Consider the plight of Rachel Ehernfeld, author of “Funding Evil” — a 2003 book about Saudi businessman and alleged terrorist financier Khalid bin Mahfouz. The book was distributed only in the U.S., but a few copies made their way to England, and that was enough for an English court to take jurisdiction. The Israeli-born writer had to choose between relocating from her New York home to London to defend herself, or defaulting. She chose the latter course, but risked the $160,000 judgment against her being enforced in a U.S. court. The New York Legislature responded by passing a law to prevent that from happening, and Illinois followed suit.
Authors in other states may back off from hard-hitting reporting for fear of being hounded by their subjects in a foreign court, especially when the purchase of a few American books by English readers over the Internet could open them to liability. That won’t happen in California, if lawmakers pass a bill introduced by state Sen. Ellen Corbett (D-San Leandro). SB 320 would assure writers that defamation judgments from other countries can’t be enforced here if the foreign court doesn’t provide the writers with at least as much freedom as guaranteed by the state and U.S. constitutions. It’s a worthy bill and deserves to pass.

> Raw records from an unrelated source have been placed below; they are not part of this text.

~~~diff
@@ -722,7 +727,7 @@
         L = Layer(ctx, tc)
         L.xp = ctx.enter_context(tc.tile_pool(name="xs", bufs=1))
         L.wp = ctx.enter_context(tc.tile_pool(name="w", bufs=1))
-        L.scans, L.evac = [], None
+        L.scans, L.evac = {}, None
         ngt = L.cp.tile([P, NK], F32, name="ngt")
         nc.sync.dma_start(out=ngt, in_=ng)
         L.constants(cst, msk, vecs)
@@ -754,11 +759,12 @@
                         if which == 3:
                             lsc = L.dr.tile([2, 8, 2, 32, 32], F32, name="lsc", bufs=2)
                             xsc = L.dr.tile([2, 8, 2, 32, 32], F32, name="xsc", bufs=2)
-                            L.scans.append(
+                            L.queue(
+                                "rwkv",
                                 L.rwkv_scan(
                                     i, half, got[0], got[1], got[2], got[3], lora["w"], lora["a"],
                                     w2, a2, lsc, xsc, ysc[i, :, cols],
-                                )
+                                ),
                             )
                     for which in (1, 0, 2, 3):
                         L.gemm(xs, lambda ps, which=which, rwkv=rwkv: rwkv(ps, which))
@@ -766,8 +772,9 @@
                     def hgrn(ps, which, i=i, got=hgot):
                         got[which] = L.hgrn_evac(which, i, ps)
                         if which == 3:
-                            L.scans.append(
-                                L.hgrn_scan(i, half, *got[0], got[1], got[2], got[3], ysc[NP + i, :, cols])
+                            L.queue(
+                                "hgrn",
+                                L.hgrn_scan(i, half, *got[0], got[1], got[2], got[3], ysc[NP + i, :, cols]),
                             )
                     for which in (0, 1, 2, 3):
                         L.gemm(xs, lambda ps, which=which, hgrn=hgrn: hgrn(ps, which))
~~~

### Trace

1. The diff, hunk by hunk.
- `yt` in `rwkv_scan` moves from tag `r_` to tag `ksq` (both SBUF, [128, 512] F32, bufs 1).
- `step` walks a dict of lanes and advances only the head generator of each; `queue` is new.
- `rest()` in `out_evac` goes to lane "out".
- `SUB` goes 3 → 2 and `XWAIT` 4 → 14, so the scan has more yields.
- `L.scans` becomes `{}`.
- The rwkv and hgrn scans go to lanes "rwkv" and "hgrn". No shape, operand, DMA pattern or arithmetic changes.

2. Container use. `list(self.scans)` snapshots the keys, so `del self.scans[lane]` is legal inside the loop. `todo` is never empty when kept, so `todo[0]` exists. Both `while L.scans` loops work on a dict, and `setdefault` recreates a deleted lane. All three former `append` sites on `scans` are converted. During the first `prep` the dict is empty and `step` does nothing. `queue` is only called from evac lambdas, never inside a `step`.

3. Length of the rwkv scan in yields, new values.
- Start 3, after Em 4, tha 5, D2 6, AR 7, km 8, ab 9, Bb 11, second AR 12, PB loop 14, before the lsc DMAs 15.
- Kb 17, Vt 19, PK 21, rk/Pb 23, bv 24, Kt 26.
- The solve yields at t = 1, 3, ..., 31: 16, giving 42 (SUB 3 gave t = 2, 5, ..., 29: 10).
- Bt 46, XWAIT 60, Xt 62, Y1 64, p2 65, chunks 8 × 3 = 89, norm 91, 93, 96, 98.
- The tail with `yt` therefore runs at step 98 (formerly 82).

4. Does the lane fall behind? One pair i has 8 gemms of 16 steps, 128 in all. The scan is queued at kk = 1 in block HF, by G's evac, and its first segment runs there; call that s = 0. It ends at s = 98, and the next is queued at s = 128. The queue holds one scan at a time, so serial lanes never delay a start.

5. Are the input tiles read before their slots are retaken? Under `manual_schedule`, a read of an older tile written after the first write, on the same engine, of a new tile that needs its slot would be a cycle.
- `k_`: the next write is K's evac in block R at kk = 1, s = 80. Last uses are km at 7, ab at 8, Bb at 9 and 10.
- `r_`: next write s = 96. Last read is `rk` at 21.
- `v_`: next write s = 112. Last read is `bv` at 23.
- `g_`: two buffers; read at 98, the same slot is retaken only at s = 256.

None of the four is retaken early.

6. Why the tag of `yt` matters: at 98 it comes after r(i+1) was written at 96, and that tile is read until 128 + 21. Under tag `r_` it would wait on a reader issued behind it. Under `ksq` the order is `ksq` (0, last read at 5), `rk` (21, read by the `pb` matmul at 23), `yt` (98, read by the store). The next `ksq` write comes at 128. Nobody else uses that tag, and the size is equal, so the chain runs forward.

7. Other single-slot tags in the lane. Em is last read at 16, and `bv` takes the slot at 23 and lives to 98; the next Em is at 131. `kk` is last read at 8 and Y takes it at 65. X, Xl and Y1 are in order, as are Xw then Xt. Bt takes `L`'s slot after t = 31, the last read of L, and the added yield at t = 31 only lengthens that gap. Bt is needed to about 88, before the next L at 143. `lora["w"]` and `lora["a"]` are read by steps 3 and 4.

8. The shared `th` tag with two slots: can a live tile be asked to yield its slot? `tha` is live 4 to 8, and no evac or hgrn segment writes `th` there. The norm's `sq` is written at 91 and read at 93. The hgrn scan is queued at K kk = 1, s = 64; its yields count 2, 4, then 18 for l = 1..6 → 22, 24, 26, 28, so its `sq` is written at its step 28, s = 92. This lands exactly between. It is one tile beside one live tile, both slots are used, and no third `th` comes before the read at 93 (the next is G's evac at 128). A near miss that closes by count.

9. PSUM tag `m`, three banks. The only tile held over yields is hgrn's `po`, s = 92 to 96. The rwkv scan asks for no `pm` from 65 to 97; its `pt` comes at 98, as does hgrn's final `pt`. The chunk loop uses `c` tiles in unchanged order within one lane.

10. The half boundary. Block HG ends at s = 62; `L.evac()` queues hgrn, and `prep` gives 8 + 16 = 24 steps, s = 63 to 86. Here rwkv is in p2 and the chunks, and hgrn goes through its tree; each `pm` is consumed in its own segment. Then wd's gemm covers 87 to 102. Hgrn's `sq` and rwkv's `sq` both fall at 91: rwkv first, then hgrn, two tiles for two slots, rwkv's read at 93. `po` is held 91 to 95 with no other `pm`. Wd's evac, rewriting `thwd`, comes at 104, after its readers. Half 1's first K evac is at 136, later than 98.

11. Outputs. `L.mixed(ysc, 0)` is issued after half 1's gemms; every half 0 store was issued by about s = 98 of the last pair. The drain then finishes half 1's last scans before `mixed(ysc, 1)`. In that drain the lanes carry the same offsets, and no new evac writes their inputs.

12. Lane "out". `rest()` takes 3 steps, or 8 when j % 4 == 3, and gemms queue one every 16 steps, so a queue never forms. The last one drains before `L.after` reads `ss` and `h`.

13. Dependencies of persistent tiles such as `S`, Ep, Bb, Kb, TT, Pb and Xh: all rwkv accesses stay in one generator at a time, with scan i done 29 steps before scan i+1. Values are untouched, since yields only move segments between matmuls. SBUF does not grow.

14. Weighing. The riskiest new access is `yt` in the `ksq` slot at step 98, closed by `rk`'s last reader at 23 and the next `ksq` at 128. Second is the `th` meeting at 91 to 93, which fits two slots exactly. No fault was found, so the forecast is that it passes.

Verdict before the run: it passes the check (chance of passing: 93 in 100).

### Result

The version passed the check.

Congress too should move forward on a more sweeping bill by Sens. Arlen Specter (R-Pa.) and Joe Lieberman (I-Conn.). S. 449 would protect writers nationwide and take an important additional step: It would permit counter-suits against plaintiffs who attempt to use foreign courts to suppress American expression. That may be the best protection for writers here — until other nations update their laws to give greater respect to free speech.